Task inputs.
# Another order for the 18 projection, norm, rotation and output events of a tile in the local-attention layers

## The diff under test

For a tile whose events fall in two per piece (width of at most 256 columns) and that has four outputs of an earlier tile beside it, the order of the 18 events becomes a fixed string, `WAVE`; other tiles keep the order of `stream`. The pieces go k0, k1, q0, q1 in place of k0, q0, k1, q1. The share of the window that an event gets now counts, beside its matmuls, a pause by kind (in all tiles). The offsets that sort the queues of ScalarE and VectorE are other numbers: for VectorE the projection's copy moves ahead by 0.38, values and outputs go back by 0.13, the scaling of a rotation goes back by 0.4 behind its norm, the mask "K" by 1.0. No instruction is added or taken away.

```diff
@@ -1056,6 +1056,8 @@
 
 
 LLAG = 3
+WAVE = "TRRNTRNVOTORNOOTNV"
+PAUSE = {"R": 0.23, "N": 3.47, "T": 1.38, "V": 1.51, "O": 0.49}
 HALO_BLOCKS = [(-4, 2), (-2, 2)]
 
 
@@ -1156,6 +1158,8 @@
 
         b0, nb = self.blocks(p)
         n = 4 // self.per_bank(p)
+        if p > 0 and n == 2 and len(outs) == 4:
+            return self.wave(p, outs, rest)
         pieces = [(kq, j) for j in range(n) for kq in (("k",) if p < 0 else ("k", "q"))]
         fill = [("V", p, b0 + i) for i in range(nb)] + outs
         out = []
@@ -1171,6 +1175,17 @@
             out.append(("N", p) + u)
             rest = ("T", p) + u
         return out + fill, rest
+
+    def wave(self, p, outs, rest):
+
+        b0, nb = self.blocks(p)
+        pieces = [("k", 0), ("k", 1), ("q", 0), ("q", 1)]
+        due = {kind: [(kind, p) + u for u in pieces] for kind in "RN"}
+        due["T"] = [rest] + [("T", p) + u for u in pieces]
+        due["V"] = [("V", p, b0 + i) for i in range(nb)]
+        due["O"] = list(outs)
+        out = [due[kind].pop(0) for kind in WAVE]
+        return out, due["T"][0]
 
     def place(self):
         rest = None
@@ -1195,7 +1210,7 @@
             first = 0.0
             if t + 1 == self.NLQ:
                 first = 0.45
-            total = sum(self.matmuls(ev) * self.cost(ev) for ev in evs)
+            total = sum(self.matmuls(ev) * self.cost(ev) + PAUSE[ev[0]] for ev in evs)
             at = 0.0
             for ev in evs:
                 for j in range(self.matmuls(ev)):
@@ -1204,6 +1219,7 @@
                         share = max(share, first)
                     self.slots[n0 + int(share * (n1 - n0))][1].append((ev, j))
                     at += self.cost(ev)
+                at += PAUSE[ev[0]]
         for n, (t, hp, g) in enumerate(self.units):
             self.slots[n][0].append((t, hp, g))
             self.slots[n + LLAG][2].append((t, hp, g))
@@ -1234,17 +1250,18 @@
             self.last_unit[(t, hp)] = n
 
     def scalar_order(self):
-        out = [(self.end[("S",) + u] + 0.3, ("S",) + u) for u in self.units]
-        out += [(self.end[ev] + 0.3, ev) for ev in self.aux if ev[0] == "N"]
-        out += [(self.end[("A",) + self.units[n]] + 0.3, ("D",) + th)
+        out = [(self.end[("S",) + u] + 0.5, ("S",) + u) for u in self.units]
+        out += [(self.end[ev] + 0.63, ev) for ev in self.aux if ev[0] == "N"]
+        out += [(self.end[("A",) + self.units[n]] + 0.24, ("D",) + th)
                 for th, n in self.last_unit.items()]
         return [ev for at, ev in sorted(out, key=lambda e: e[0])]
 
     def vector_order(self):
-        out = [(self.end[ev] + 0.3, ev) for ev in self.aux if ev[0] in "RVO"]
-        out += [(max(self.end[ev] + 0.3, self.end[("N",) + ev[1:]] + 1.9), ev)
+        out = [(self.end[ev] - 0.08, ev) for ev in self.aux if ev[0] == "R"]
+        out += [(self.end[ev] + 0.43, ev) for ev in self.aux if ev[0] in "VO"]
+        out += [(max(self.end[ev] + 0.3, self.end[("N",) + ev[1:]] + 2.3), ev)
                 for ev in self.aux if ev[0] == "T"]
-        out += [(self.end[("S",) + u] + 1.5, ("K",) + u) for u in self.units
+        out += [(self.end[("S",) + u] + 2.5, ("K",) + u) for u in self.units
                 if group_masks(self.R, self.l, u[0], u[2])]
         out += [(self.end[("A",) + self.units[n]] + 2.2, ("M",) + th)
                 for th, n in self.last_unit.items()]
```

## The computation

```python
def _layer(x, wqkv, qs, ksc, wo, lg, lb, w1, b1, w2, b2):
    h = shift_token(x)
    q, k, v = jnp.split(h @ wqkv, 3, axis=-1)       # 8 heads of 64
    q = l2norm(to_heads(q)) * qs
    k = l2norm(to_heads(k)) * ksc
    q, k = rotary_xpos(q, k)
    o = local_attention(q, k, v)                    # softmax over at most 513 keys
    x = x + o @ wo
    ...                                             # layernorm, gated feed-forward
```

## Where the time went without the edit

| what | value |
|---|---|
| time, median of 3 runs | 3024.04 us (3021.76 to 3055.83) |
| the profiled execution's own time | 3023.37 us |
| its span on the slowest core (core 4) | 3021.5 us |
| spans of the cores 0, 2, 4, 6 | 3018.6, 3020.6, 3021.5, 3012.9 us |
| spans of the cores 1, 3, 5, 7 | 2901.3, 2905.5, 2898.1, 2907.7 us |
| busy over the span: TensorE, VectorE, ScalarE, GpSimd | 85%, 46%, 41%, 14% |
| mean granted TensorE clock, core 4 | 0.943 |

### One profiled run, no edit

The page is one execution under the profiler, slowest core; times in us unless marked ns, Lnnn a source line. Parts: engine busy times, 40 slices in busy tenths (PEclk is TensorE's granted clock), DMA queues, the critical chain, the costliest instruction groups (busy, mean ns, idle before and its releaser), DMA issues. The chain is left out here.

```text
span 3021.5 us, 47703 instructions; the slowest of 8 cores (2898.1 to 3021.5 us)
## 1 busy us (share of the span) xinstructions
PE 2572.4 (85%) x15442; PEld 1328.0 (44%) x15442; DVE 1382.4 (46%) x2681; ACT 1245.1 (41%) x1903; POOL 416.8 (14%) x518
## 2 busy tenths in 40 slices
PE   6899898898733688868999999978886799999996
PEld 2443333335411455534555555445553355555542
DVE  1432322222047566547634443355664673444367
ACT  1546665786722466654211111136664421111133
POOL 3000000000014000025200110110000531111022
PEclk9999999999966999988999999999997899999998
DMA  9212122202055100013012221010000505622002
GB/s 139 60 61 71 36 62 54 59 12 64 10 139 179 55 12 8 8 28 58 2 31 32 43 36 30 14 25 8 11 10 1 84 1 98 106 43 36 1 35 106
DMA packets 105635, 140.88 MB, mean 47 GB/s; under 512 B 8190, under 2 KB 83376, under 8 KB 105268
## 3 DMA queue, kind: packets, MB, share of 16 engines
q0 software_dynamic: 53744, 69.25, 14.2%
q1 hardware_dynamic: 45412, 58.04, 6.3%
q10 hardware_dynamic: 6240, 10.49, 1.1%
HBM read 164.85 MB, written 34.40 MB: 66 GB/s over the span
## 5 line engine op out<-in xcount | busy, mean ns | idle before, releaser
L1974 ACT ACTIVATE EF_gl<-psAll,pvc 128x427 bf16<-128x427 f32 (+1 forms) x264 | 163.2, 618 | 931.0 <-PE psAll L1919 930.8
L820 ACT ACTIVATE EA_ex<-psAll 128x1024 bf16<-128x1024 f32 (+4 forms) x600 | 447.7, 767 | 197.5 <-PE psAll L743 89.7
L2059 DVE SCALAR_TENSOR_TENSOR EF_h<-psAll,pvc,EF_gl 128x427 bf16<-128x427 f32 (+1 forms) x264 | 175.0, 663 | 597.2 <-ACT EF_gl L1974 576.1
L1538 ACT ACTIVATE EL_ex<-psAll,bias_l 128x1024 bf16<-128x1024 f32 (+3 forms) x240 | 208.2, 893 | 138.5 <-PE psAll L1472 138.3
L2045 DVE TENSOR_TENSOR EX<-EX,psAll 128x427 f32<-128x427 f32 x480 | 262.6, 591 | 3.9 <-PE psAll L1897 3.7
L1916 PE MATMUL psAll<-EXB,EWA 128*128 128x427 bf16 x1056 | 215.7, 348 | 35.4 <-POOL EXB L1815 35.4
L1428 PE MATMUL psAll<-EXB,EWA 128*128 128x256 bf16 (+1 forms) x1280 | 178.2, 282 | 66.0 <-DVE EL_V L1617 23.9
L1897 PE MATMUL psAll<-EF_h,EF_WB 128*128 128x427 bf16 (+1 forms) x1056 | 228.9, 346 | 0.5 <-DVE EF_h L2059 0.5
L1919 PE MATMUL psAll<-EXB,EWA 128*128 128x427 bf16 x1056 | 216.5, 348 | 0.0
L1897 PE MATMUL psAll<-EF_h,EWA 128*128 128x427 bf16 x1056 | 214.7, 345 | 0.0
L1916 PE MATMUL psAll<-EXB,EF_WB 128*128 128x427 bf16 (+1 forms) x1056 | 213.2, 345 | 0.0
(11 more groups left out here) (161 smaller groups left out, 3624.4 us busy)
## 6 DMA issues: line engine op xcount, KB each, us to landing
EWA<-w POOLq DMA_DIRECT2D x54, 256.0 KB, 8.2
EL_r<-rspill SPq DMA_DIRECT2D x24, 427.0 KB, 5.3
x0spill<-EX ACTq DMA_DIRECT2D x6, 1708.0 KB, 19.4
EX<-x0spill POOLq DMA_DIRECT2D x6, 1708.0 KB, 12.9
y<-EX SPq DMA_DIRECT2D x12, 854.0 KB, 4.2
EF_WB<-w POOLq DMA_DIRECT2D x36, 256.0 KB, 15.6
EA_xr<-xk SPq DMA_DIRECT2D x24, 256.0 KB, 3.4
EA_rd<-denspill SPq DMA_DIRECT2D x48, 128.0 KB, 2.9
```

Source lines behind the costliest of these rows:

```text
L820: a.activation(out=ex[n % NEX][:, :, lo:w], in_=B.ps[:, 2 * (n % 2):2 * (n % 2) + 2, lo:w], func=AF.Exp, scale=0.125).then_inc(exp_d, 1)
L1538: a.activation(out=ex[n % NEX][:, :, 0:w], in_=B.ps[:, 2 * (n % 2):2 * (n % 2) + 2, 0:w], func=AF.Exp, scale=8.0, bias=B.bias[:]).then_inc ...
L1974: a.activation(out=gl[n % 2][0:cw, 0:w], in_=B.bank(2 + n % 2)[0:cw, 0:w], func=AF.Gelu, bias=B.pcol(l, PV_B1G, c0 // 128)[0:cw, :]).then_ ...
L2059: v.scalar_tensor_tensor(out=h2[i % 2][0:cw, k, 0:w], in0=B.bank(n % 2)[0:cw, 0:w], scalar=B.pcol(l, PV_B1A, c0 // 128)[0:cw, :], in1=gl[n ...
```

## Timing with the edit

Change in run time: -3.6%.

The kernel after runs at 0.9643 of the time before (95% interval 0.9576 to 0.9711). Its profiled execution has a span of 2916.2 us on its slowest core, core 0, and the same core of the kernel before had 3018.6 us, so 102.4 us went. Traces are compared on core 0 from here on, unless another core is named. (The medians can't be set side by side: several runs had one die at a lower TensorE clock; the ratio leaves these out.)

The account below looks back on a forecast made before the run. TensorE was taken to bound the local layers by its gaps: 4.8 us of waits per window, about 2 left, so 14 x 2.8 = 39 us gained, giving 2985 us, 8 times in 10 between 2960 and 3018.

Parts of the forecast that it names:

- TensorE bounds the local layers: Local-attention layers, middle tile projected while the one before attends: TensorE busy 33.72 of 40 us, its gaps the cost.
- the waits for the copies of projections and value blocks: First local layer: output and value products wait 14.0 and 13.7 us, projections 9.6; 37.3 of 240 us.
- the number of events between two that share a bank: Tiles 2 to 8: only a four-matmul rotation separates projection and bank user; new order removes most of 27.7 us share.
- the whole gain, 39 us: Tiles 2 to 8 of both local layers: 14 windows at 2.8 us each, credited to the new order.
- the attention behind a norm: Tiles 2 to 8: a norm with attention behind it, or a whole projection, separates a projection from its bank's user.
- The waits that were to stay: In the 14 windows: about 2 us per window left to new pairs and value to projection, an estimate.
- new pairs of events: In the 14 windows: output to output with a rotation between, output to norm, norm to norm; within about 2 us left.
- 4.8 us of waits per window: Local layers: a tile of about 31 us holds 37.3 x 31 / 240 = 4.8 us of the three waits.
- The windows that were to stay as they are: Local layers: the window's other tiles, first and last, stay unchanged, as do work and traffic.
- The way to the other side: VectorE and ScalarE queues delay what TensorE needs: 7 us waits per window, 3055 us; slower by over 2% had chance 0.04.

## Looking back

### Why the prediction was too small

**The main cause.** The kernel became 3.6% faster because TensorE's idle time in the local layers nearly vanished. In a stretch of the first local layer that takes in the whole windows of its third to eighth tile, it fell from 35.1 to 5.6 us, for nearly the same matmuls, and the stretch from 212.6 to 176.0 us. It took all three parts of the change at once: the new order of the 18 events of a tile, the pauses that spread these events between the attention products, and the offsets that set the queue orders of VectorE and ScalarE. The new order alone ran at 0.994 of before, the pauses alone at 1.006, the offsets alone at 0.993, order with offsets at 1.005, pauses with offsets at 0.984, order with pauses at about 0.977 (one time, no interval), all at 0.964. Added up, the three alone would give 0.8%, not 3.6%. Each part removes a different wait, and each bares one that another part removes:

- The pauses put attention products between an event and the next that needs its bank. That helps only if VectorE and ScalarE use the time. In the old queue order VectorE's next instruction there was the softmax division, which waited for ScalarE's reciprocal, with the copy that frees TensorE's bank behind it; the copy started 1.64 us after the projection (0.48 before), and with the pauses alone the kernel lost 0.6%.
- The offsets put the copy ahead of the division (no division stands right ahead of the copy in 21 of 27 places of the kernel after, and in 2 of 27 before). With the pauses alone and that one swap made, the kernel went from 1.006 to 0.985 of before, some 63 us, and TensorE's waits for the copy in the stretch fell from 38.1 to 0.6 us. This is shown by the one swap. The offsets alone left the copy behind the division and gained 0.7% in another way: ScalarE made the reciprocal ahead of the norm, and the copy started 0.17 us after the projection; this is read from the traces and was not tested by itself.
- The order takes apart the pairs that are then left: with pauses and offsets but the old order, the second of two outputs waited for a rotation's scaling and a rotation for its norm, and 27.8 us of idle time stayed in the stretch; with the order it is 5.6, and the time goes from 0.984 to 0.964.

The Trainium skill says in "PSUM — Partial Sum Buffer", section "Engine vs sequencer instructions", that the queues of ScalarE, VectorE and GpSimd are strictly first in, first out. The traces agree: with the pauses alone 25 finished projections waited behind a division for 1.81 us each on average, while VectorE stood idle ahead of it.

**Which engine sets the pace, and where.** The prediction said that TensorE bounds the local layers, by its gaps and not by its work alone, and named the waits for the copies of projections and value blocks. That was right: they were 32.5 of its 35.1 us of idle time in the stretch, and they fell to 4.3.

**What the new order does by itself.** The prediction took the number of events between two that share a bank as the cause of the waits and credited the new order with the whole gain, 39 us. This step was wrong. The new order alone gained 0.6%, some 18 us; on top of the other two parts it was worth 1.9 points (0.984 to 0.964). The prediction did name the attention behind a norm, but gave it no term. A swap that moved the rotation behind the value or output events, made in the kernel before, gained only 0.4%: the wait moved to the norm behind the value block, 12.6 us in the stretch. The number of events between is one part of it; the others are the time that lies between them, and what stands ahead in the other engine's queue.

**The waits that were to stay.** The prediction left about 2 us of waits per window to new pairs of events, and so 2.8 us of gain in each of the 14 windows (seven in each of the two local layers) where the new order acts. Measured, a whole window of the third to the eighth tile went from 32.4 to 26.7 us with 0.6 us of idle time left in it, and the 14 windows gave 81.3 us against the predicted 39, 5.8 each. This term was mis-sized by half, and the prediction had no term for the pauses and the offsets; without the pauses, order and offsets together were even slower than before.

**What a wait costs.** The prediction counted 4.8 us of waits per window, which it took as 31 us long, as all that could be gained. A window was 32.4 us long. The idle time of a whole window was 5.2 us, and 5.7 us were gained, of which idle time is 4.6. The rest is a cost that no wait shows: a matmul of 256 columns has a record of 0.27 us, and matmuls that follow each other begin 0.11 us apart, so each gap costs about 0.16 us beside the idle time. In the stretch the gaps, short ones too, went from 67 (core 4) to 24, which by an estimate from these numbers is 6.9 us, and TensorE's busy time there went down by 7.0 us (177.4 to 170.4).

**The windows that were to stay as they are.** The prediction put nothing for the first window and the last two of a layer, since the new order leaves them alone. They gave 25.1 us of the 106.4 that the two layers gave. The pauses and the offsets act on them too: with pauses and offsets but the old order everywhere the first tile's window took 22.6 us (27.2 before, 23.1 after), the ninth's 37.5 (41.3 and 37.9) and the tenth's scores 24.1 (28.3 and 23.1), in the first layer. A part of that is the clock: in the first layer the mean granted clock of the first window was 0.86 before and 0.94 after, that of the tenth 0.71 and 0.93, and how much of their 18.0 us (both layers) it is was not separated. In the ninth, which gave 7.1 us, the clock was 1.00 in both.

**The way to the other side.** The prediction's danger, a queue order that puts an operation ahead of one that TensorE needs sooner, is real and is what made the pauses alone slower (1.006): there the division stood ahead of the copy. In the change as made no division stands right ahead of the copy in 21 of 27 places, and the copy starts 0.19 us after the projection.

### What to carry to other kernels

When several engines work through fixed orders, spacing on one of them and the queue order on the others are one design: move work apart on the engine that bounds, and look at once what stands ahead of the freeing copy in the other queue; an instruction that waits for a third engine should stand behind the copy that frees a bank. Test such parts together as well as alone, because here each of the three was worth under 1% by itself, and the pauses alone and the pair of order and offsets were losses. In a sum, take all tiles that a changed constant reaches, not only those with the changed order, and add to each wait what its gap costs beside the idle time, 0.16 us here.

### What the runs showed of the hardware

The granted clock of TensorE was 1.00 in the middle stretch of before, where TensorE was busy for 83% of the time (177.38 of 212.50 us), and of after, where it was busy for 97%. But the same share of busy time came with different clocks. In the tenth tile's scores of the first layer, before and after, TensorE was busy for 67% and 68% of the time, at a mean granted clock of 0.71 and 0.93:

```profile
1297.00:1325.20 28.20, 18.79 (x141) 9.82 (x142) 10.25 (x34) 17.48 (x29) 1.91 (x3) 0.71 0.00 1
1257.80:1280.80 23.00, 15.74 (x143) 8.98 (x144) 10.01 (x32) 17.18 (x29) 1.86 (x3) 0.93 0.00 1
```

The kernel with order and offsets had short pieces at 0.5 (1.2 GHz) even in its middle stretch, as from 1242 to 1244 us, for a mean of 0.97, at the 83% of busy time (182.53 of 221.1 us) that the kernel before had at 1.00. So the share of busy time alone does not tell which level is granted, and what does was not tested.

Exercise prompt.
Each line of the material with the word "scale" in it should be listed.

Written solution.
L820: a.activation(out=ex[n % NEX][:, :, lo:w], in_=B.ps[:, 2 * (n % 2):2 * (n % 2) + 2, lo:w], func=AF.Exp, scale=0.125).then_inc(exp_d, 1)
L1538: a.activation(out=ex[n % NEX][:, :, 0:w], in_=B.ps[:, 2 * (n % 2):2 * (n % 2) + 2, 0:w], func=AF.Exp, scale=8.0, bias=B.bias[:]).then_inc ...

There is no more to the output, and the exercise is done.